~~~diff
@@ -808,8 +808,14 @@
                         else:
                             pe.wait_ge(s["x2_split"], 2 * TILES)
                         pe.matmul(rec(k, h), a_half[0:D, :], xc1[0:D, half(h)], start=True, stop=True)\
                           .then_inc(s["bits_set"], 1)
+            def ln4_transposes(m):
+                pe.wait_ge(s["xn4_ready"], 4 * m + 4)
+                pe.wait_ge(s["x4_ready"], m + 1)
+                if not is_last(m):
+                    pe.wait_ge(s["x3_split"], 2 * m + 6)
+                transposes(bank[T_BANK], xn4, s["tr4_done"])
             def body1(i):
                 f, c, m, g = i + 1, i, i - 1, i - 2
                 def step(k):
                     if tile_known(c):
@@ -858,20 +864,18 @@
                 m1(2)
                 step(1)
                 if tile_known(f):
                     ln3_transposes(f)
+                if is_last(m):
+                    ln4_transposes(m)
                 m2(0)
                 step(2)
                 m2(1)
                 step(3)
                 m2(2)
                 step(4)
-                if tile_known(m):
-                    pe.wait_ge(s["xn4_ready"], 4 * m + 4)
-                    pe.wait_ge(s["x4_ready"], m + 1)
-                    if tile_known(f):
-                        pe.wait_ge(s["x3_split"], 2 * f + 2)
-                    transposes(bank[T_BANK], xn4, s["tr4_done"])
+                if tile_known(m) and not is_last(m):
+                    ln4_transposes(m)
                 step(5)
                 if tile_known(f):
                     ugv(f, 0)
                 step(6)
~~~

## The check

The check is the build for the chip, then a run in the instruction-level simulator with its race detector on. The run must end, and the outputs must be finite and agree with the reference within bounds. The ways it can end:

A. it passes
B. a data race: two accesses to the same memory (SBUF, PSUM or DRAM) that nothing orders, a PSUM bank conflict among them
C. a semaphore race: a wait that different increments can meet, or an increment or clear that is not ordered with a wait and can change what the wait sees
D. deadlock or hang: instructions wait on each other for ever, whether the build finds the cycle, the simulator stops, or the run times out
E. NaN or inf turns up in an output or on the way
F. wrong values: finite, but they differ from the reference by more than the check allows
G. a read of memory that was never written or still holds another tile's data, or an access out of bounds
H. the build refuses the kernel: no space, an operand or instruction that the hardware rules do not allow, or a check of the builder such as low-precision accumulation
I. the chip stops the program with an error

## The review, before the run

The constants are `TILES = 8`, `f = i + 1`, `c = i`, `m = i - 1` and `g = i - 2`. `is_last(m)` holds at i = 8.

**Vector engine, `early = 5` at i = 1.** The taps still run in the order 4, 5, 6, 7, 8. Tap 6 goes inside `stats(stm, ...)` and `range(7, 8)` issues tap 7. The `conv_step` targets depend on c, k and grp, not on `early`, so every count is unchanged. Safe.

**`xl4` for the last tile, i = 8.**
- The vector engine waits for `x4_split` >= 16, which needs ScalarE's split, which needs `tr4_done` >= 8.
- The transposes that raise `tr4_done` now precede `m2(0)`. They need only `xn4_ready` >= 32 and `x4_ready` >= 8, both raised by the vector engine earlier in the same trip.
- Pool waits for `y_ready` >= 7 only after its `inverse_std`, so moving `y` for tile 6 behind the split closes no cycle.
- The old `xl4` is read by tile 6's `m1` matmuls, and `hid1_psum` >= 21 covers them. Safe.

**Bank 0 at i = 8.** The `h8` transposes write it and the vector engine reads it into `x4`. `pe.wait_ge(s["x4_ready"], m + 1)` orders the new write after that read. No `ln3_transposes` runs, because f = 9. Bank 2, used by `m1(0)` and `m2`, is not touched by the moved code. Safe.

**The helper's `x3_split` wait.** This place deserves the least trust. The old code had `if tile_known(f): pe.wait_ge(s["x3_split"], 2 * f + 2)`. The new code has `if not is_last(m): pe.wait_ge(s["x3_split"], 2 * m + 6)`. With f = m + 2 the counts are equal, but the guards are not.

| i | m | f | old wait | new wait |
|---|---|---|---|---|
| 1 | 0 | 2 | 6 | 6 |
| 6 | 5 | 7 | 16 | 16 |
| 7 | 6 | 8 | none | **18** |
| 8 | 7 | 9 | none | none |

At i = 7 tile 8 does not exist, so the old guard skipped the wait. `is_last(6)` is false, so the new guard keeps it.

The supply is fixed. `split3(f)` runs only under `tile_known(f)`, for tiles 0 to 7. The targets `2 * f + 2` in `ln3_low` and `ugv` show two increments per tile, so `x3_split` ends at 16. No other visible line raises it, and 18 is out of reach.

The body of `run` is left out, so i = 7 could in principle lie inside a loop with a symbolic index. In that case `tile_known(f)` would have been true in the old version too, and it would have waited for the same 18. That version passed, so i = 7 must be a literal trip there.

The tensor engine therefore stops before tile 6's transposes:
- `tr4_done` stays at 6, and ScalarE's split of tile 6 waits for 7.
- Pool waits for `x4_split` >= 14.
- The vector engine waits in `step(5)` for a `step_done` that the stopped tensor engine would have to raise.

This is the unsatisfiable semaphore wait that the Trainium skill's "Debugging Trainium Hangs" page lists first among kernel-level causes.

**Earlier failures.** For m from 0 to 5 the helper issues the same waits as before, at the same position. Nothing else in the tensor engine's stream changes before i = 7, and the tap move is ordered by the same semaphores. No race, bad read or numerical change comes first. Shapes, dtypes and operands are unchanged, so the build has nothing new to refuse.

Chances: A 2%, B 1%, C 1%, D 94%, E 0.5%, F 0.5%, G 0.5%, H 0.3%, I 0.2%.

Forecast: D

WHAT IS NEEDED: The required answer is the run of lines above, starting at the line with "is unchanged. Safe." and ending at the line with "- The vector engine waits for", reproduced exactly with both ends.

EXPECTED ANSWER:
**Vector engine, `early = 5` at i = 1.** The taps still run in the order 4, 5, 6, 7, 8. Tap 6 goes inside `stats(stm, ...)` and `range(7, 8)` issues tap 7. The `conv_step` targets depend on c, k and grp, not on `early`, so every count is unchanged. Safe.

**`xl4` for the last tile, i = 8.**
- The vector engine waits for `x4_split` >= 16, which needs ScalarE's split, which needs `tr4_done` >= 8.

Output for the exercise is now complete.